There’s no one else there to distract you from yourself.

No conversation filling the silence.

Just you realizing, somewhere between the ocean and the trees, that you’ve been carrying tension in your shoulders for weeks.

Campobello felt wonderfully quiet in that windswept coastal way.

Tiny roads weaving through evergreens.
Lighthouses standing against the cliffs.
Cold wind off the Bay of Fundy strong enough to make you zip your jacket even in June.

I spent hours wandering aimlessly.

Stopped at overlooks.
Walked empty beaches collecting sea glass.
Sat on rocks watching waves slam against dark cliffs.

No itinerary.
No pressure to “make the most” of the trip.
No one asking where I wanted to eat.

That’s what I love most about traveling alone.

You move entirely at the pace of your own curiosity. If you want to sit by the water for an hour doing absolutely nothing, you can. If you want to stop the car because the fog over the trees looks beautiful, nobody complains.

If you want seafood chowder at 3 PM because you passed a tiny harbor restaurant and it felt right, then congratulations—that’s the plan now.

And the chowder?

Perfect.

Thick and creamy with chunks of haddock, lobster, and potatoes soft enough to count as emotional support.

I sat by the window eating slowly while fishing boats drifted across the harbor outside.

Traveling alone used to make me feel self-conscious when I was younger.

Now it feels like freedom.

No performing.
No negotiating plans.
No trying to make yourself smaller or easier or more convenient for other people.

Just existing exactly as you are.

And after the spring I’d had, that felt revolutionary.

By sunset, fog rolled slowly across the coastline while the lighthouse beams flickered on one by one along the shore.

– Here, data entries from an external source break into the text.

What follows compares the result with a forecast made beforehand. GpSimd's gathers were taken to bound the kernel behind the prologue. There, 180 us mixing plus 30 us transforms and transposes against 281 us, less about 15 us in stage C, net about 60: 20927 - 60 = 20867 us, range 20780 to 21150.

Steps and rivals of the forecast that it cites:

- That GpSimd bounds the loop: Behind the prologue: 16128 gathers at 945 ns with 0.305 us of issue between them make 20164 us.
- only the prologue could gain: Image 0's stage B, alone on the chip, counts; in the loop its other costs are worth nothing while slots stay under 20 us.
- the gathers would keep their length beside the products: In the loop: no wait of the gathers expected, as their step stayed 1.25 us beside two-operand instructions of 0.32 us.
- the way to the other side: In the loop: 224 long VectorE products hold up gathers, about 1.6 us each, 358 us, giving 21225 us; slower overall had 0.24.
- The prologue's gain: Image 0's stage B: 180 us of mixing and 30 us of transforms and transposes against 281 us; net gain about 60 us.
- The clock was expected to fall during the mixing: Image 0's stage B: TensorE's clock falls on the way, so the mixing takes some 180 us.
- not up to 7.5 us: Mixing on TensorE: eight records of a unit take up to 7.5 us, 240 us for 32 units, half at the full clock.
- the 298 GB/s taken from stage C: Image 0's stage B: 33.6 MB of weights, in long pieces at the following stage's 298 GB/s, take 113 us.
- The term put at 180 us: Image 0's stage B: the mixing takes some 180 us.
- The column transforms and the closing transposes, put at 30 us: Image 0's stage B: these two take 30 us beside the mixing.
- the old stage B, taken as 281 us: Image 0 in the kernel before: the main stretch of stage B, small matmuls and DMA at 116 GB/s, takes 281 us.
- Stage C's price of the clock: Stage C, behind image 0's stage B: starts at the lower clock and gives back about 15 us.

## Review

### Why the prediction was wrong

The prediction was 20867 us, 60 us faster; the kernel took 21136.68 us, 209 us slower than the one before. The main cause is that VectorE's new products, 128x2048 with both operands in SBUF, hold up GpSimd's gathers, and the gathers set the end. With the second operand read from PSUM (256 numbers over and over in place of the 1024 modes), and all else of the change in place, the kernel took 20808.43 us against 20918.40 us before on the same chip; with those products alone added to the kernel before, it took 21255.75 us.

I remember sitting on the rocks watching the sky turn silver-blue over the Atlantic and thinking: this is why I leave sometimes.

Not to escape my life. Just to hear myself again before returning to it. Because soon enough, camp would begin. The campers would arrive carrying duffel bags and sunscreen and enough energy to power small cities. The infirmary would fill with bug bites, homesickness, mystery stomachaches, and children somehow injuring themselves while standing still.

I’d become “camp nurse”. And I love that version of my life.

But for one quiet stretch of coastline between Maine and New Brunswick, before the chaos of summer officially began, I got to just be myself.

Cold Atlantic water around my ankles.
Fog in the trees.
Salt in the air.
A bridge behind me.
Another summer ahead.

And somewhere between Lubec and Campobello Island, I could finally breathe again.